EXERCISE DESCRIPTION >> Say how many lines in the material below hold the word "True", and say nothing else.

PROVIDED DATA >>
=== Begin Enclosure ===

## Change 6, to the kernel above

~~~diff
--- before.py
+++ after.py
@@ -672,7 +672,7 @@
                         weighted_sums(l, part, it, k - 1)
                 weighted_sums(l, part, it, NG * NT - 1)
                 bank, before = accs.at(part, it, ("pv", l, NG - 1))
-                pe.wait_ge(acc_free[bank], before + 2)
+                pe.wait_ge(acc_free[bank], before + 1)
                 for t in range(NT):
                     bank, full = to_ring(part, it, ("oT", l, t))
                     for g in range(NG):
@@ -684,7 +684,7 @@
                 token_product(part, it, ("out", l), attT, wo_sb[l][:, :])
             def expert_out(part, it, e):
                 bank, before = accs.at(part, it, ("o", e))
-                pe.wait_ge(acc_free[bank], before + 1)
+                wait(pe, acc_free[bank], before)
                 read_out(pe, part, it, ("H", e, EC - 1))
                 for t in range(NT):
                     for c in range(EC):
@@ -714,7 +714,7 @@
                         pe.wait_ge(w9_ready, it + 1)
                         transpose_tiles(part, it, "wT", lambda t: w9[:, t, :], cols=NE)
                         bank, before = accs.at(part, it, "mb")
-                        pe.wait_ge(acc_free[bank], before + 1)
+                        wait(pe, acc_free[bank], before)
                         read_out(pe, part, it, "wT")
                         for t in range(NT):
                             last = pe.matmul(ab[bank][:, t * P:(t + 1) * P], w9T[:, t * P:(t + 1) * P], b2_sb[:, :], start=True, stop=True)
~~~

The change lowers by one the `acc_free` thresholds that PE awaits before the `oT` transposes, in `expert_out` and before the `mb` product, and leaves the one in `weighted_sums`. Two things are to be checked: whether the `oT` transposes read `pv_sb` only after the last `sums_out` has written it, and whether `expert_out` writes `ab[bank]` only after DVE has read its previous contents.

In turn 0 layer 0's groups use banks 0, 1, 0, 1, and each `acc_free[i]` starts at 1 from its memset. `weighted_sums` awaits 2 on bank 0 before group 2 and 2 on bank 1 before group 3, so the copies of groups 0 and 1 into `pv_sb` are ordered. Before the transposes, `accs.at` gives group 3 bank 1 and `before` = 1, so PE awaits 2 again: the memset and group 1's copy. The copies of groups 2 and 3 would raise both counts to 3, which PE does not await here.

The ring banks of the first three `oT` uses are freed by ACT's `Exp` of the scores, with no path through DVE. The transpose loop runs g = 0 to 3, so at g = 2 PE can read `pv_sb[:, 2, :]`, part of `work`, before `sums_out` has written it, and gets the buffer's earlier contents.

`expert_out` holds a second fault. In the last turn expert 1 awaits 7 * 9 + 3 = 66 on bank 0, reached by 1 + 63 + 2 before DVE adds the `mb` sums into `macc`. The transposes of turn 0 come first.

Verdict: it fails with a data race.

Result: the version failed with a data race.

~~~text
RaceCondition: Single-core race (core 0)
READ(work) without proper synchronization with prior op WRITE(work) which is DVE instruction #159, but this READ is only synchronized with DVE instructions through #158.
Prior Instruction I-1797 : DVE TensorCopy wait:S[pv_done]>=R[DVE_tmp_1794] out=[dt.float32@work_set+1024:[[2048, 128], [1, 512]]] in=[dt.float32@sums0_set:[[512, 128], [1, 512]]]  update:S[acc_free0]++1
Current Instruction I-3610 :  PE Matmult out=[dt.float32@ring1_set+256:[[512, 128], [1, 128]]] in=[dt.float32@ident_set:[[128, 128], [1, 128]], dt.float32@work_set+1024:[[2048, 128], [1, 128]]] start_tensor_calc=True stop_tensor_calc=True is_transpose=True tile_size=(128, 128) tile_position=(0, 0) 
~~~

=== End Enclosure ===

RESULT BELOW >> 2